From Big ‘Un: “Re: HIStalk links. I notice some refer to a click counter rather than a direct link. What does that do?” It’s interesting to me how many times readers click on links to new sponsor web pages or webinar sign-up pages, which tells me what kind of information readers want (and how well or how poorly I present it). That’s all I use it for. A recent webinar announcement got more than 1,300 clicks to the sign-up page, for instance, and the ratio of how many of those actually registered to attend tells me whether the abstract and learning objectives were on point. Mentioning a new sponsor usually gets 200-400 readers to click over to the company’s webpage to learn more, which tells me the kinds of technologies that pique the curiosity of readers. Beyond my self-improvement efforts, the invisible click counter, which is run from a free PHP script I found on the Internet, does absolutely nothing.

From Jock O’ Lantern: “Re: fitness trackers. Do you think their lack of success in improving health will hurt sales?” No, since companies will continue to market them smartly (which is to say slightly deceptively).

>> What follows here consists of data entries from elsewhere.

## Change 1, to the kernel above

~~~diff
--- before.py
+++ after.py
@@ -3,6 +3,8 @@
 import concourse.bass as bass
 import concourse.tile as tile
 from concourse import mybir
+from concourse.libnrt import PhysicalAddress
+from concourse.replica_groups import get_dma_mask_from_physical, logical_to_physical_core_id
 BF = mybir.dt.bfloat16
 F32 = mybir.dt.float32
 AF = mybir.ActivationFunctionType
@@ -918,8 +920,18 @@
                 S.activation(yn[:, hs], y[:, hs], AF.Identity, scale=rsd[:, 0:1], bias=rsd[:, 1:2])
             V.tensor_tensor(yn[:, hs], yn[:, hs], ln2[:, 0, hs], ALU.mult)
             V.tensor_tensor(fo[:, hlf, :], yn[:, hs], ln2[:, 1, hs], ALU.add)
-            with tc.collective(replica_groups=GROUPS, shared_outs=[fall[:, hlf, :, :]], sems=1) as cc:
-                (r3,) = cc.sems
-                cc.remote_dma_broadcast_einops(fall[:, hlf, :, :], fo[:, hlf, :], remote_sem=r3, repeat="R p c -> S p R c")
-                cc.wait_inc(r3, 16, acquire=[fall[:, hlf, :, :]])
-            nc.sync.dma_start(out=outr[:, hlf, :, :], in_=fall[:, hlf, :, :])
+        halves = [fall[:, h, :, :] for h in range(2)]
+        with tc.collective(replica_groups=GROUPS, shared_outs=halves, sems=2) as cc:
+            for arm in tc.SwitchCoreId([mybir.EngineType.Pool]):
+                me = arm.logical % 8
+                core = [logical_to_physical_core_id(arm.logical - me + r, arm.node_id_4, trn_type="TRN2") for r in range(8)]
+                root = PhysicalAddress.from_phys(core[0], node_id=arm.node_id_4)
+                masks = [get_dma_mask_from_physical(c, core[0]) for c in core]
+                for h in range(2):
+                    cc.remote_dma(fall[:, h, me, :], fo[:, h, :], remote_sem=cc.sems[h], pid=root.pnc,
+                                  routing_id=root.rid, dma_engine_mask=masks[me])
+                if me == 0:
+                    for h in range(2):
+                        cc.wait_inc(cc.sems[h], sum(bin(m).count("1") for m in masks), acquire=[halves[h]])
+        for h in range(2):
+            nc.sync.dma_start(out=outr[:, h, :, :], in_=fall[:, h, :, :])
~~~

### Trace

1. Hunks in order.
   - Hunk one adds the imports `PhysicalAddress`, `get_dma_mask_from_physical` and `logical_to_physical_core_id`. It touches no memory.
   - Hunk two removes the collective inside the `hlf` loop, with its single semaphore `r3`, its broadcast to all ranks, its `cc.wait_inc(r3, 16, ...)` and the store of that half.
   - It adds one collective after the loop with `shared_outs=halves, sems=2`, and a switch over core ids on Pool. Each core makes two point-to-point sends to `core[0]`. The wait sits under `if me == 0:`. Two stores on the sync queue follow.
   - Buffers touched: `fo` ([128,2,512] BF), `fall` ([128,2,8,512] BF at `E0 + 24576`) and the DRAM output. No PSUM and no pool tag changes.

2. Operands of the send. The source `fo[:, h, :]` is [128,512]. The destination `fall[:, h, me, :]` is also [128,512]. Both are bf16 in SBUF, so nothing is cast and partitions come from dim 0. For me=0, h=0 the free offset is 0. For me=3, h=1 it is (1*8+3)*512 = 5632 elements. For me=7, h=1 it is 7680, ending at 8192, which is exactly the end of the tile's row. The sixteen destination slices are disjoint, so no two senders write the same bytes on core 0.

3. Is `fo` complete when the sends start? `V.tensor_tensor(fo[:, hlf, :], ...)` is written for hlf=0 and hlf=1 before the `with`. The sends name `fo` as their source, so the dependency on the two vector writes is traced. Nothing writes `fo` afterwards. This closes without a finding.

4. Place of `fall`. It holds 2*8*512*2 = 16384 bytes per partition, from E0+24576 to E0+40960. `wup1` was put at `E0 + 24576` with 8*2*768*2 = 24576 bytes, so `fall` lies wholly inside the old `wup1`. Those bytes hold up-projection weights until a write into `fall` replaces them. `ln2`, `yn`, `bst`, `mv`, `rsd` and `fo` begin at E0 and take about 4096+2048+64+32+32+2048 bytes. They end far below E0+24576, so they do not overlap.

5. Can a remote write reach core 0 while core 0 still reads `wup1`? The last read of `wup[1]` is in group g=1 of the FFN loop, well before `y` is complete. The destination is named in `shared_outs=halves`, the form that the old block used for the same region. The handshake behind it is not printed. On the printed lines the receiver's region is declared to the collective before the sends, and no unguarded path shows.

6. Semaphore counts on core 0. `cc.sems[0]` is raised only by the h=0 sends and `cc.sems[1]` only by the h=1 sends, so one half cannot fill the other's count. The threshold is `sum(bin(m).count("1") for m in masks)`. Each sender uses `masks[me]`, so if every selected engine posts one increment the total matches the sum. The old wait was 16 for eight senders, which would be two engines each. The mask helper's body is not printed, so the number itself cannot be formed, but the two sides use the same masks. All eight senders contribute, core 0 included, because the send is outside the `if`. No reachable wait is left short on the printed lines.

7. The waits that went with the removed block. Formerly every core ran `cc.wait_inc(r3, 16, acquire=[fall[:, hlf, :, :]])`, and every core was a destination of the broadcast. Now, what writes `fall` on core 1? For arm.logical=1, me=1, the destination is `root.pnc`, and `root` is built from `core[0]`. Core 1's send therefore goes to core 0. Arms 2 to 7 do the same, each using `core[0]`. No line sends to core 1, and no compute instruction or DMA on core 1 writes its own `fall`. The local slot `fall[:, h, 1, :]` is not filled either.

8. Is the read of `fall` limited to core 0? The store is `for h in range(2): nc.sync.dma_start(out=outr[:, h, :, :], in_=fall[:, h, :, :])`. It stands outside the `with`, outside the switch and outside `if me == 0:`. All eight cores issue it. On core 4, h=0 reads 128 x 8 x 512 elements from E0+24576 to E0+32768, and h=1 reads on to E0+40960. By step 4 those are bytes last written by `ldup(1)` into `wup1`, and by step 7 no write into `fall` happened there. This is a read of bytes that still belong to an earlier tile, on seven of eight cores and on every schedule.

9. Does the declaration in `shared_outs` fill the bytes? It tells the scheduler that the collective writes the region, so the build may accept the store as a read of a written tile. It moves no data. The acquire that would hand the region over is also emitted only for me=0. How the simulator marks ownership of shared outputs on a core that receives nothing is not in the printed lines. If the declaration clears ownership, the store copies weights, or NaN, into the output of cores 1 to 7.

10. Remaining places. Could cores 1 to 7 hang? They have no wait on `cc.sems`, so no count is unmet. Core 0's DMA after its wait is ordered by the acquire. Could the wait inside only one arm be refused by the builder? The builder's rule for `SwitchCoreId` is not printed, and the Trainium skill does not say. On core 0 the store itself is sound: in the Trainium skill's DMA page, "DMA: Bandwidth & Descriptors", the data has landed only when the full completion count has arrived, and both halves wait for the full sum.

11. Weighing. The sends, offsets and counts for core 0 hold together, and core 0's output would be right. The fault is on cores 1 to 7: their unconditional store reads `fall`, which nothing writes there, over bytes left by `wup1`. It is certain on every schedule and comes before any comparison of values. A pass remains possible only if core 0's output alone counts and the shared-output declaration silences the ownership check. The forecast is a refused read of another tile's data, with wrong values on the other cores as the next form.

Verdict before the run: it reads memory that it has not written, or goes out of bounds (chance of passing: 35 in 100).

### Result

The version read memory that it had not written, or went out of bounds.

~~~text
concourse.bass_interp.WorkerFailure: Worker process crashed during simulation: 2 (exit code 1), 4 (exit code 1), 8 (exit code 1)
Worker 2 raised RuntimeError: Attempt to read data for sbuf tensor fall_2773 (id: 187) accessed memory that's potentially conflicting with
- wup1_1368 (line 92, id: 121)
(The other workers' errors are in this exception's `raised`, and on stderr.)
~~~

Fitness trackers and apps make few people healthier, but they play to the vanity of buyers who fancy themselves as possessing the willpower to change their lives and their mental outlook once they just buy more jock gear so they can look like the sweaty-yet-sexy models in the fitness tracker ads. Accurate ads would show several of the devices stashed in the underwear drawer along with unworn yet stylish exercise clothes while the owner — who moans about having too little time for exercise — spends the entire evening eating Cheetos, watching TV, and interacting with pretend Facebook friends. We’re going to muster one mushy militia if it ever comes to that.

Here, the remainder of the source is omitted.